Unfortunately, the execution didn’t work for me. The stakes are close to non-existent, and there’s no real urgency to the plot. Things happen, but rarely feel like they matter much. The characters are pleasant but shallow, and most of them don’t develop beyond a single defining trait. Even at just over 200 pages, the book feels over-written*. There’s a lot of description, a lot of explanation, and very little momentum.

I understand the story is, above all, about coping with disability and it can be therapeutical. With that said, I wasn't impressed by writing about disability. Lilje tells us she’s in pain. Often. But we rarely feel it through the scenes themselves. Combined with the slow pacing, this made the reading experience feel flat.

If you’re looking for an easy, cozy read with a warm take on disability, self-acceptance, and finding love despite hardship and illness, this might work for you. If you’re hoping for tension, depth, or a tighter plotting, it probably won’t.

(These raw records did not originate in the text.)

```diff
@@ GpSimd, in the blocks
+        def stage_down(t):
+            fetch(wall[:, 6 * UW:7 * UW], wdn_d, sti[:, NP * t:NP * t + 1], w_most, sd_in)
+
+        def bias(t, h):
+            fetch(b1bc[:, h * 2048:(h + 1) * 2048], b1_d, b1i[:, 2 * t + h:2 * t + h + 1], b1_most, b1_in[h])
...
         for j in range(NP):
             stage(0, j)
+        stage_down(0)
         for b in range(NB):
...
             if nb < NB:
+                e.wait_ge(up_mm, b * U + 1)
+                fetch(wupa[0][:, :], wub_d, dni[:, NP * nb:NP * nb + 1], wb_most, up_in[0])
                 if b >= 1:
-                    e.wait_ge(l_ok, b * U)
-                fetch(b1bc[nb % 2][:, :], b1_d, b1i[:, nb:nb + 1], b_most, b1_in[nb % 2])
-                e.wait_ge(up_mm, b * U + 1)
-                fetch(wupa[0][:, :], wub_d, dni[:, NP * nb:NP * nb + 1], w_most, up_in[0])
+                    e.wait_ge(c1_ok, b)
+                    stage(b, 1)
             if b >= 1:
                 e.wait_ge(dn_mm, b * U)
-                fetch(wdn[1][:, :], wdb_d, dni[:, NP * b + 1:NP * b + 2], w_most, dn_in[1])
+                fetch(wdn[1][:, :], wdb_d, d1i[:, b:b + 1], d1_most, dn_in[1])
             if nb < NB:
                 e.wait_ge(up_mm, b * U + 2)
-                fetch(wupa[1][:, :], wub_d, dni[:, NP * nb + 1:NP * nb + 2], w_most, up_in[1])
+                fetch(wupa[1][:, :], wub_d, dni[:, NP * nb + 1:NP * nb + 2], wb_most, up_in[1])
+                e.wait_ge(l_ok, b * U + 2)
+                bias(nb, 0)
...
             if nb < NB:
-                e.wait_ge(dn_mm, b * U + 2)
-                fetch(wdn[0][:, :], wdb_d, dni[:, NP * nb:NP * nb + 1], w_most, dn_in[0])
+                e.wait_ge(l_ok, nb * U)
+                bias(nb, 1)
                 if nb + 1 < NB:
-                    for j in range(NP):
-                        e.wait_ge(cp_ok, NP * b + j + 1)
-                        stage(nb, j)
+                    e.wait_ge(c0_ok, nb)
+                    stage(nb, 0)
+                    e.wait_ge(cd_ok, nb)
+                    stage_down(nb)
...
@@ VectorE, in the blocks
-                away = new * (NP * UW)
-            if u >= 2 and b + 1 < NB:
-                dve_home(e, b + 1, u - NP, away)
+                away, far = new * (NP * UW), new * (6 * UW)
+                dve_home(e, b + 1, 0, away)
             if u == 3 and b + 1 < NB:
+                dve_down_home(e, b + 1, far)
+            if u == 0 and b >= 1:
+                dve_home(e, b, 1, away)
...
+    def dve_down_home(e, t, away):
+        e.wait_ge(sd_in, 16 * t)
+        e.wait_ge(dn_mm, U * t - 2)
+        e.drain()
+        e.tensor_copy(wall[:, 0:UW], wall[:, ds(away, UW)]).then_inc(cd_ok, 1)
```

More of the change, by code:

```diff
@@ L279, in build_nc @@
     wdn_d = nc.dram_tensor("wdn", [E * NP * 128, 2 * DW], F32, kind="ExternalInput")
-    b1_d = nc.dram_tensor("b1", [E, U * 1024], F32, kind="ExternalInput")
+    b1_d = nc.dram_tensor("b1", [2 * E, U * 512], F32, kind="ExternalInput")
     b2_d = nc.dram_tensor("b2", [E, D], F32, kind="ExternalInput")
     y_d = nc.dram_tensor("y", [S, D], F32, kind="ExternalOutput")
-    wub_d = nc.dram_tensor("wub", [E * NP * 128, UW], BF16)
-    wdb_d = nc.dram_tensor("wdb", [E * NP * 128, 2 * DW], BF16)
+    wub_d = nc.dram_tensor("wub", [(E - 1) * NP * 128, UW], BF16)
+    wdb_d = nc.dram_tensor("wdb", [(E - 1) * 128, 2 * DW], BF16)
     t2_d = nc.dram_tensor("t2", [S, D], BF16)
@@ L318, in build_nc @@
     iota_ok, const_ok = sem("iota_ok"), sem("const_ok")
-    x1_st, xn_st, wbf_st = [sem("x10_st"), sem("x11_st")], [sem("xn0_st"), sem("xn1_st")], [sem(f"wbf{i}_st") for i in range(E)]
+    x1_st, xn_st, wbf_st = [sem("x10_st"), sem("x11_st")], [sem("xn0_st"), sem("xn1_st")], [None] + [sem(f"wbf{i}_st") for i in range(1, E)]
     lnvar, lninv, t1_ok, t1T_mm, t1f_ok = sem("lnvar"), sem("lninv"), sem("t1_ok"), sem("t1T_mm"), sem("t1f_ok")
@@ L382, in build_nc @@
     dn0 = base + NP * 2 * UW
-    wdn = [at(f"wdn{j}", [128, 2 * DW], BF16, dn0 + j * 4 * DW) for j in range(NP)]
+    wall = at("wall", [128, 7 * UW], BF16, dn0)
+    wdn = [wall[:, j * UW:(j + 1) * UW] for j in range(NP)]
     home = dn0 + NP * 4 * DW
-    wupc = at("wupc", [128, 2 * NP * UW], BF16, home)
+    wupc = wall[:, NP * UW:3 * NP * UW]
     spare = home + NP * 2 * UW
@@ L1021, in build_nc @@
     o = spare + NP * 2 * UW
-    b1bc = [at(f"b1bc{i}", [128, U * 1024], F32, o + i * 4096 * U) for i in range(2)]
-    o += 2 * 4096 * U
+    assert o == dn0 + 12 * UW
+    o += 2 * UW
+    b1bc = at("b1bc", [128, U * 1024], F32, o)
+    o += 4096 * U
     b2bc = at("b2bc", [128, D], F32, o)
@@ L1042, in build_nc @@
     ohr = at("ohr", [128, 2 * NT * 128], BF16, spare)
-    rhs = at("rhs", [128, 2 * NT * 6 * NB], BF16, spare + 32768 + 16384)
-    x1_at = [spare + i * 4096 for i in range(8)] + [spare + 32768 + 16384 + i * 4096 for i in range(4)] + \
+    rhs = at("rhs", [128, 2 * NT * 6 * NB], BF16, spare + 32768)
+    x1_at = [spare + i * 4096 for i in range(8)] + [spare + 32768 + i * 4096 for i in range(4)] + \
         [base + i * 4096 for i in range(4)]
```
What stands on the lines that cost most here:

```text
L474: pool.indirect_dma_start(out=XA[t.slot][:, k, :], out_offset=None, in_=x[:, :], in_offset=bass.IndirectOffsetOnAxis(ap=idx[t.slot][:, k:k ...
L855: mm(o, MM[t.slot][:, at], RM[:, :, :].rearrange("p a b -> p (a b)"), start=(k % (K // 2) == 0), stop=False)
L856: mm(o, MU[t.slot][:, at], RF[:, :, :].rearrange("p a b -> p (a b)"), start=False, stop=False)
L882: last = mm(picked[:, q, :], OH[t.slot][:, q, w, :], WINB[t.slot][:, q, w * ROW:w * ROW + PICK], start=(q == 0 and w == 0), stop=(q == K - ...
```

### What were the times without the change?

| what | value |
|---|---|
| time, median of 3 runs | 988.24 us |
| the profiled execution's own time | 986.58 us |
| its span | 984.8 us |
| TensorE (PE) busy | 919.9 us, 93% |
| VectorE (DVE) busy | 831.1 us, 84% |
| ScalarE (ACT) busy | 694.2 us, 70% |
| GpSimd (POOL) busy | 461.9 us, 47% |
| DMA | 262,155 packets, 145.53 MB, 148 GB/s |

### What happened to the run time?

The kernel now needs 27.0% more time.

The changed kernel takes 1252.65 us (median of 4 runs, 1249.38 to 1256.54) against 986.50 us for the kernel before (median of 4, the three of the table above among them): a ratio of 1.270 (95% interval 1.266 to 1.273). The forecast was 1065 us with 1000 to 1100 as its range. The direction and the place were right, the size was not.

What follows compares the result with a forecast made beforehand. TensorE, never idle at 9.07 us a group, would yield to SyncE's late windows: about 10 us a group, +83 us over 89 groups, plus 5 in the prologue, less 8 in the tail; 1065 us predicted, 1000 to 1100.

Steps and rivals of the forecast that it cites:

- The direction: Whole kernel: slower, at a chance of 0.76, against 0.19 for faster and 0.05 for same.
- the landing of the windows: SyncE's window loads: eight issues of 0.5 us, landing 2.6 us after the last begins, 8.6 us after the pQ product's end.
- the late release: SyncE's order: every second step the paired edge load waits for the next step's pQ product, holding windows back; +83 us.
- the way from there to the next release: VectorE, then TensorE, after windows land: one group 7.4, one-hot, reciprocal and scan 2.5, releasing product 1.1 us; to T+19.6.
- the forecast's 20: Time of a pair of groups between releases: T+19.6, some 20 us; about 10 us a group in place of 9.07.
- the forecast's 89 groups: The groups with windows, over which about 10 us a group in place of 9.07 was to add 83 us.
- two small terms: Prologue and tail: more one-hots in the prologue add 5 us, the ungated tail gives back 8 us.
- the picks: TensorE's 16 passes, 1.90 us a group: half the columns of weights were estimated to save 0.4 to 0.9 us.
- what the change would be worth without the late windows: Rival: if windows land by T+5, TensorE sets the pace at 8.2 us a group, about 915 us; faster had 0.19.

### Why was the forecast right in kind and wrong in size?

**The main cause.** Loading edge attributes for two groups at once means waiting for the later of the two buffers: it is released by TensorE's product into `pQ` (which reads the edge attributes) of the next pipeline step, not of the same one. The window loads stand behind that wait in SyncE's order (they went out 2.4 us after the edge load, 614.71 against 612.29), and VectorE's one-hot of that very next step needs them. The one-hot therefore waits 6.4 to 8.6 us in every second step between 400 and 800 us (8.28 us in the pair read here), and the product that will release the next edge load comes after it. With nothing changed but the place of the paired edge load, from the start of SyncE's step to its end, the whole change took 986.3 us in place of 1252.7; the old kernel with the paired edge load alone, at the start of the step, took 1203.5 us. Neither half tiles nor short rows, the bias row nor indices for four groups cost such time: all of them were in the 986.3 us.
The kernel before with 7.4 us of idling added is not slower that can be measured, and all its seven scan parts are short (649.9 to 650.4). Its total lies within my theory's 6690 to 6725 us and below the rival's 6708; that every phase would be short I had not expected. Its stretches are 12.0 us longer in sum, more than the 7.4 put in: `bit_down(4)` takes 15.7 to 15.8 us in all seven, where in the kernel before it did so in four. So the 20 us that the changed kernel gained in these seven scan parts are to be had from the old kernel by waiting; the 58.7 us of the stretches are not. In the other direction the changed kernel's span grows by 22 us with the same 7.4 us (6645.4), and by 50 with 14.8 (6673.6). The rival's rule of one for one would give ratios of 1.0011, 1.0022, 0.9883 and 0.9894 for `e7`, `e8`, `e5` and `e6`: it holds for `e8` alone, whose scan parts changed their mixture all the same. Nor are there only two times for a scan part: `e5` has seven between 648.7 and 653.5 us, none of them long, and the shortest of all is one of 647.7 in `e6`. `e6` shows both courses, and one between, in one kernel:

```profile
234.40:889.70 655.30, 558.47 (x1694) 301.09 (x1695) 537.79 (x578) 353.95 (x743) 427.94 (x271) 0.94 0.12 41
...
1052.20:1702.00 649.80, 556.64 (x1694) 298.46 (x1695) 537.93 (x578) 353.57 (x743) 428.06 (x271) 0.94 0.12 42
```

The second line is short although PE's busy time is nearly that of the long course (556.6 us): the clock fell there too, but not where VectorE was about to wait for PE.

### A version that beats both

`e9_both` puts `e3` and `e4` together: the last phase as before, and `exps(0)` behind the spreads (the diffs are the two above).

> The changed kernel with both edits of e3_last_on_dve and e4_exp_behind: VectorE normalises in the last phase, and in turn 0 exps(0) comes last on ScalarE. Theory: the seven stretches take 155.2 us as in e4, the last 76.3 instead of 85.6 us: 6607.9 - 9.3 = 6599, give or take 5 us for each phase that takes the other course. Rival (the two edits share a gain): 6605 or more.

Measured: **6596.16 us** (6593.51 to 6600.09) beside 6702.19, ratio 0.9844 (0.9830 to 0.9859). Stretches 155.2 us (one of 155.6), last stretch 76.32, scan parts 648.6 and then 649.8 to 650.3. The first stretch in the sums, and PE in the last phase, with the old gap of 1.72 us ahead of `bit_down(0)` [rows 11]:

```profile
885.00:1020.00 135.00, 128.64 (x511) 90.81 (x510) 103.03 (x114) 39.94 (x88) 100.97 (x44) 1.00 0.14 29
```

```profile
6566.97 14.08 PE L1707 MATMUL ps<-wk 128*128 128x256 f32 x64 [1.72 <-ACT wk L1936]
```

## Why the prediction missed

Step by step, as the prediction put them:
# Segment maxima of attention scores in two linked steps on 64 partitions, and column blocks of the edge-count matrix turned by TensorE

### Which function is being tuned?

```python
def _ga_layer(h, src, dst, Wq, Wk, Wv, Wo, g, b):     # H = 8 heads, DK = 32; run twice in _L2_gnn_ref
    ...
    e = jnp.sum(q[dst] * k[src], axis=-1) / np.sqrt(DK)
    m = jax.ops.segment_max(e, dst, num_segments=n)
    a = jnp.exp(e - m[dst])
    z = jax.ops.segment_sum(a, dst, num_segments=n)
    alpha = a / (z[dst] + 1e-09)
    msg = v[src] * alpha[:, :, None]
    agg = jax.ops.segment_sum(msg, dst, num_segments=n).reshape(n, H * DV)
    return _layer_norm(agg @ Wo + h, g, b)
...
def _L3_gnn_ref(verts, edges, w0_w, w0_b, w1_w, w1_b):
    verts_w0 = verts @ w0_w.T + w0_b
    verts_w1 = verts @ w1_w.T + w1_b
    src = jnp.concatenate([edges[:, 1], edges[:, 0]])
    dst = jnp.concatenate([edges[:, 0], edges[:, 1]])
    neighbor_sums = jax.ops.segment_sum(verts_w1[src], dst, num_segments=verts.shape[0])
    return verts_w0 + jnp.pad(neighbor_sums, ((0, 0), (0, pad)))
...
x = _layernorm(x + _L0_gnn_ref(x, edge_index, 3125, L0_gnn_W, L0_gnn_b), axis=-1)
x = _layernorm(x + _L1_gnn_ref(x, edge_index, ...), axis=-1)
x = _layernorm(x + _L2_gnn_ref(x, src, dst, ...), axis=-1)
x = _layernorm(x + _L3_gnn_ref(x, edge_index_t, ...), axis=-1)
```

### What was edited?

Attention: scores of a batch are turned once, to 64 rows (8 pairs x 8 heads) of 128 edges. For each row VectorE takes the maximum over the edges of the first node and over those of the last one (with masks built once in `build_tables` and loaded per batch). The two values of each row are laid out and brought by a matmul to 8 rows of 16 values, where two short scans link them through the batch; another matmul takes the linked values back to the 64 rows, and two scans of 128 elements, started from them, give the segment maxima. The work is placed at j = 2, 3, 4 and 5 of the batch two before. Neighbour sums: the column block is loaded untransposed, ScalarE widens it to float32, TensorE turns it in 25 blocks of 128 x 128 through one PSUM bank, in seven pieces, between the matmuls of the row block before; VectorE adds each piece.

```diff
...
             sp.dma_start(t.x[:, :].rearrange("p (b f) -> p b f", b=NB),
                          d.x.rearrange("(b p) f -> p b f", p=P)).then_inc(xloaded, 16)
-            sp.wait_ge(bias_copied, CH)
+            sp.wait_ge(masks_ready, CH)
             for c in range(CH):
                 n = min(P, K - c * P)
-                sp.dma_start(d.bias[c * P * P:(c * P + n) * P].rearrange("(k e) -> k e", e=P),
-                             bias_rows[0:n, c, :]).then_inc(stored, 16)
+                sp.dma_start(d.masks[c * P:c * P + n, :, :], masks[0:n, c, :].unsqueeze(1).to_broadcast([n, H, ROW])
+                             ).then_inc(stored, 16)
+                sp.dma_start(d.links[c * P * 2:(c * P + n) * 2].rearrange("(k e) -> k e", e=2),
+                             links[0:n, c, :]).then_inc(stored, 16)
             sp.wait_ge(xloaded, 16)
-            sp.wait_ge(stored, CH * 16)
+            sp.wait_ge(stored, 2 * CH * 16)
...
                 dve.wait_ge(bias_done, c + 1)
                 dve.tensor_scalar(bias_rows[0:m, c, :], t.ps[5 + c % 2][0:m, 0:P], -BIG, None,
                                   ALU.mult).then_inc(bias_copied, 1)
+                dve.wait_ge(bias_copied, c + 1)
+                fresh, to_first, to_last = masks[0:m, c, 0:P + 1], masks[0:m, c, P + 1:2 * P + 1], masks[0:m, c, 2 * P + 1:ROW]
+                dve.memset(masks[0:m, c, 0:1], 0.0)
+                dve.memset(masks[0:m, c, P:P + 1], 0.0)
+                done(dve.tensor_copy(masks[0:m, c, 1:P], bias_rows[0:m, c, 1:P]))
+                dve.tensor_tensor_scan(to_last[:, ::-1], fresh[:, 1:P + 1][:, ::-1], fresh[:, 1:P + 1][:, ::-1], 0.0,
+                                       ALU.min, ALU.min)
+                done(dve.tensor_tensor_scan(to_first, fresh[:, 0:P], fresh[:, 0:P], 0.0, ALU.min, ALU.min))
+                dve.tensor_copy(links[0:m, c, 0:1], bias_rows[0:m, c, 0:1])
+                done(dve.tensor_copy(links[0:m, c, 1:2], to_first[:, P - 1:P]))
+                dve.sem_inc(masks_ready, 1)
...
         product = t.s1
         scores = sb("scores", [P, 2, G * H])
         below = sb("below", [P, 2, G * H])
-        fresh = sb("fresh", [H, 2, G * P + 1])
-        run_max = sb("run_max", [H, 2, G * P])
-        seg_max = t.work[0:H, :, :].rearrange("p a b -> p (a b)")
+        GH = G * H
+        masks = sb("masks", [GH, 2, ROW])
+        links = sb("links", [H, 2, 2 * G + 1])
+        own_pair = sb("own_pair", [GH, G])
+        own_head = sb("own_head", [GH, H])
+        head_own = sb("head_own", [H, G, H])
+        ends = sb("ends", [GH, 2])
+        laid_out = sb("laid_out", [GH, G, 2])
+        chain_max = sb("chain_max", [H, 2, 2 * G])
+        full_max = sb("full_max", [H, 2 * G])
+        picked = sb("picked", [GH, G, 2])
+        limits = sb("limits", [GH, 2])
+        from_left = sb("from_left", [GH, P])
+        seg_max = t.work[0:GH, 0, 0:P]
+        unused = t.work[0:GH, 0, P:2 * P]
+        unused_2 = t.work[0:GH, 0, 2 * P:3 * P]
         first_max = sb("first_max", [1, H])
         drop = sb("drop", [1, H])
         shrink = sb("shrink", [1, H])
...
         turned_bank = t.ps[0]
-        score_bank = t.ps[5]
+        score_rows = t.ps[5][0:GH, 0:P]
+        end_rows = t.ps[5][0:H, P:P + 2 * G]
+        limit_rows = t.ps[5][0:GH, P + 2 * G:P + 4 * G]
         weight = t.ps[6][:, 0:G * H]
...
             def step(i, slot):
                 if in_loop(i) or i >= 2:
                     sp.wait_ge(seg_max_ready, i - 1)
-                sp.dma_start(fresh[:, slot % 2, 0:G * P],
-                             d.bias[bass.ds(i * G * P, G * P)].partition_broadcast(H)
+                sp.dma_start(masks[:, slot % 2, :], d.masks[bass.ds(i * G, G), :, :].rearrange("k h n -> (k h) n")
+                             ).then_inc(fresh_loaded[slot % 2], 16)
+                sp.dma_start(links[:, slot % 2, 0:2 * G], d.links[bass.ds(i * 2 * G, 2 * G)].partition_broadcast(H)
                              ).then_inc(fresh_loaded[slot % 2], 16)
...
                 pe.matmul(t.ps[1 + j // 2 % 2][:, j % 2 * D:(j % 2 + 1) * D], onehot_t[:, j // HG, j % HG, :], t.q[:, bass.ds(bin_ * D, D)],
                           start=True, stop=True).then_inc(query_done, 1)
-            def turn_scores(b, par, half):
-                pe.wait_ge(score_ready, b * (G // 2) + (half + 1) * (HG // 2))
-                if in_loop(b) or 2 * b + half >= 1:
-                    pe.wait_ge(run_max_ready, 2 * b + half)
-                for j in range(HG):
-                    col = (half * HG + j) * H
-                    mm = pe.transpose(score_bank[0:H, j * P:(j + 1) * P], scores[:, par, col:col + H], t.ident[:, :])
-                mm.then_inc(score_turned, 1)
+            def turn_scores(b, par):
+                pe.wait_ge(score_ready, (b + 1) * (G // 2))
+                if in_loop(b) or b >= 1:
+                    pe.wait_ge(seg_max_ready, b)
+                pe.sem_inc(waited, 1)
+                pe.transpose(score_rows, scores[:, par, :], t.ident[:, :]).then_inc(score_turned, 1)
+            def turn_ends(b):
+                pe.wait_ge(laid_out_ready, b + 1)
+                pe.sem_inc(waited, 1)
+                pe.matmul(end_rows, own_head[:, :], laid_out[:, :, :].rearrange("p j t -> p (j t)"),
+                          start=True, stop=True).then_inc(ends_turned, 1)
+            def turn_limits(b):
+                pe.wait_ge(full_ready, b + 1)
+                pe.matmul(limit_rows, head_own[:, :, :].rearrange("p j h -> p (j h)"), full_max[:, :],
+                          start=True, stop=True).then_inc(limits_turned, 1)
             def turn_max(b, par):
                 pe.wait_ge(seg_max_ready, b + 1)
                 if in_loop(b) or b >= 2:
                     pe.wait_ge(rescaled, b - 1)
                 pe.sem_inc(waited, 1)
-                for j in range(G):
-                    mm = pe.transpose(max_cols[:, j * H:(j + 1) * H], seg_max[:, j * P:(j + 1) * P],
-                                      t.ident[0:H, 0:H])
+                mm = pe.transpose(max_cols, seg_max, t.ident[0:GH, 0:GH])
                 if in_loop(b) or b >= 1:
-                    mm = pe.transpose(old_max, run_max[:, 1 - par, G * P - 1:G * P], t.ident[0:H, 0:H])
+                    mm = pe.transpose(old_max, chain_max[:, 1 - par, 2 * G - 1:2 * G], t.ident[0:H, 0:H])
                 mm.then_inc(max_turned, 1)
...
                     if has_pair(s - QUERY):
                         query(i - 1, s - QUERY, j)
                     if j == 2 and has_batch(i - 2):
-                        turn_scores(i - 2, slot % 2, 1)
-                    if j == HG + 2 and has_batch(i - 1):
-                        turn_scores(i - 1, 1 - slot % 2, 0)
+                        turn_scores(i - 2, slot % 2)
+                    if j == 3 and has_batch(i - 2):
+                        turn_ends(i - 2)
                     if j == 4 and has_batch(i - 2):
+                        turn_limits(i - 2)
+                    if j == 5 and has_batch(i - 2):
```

* After checking GR reviews, I'm definitely in the minority. Most readers loved lyrical writing.

*---------------*---------------*---------------*


Verdict

The books in my batch were solid, but, being perfectly honest, only one impressed me. So, without further ado, our first semi-finalist is:


Pilgrim by Mitchell Luthi. Congratulations to Mitchell Luthi and commiserations to the fallen.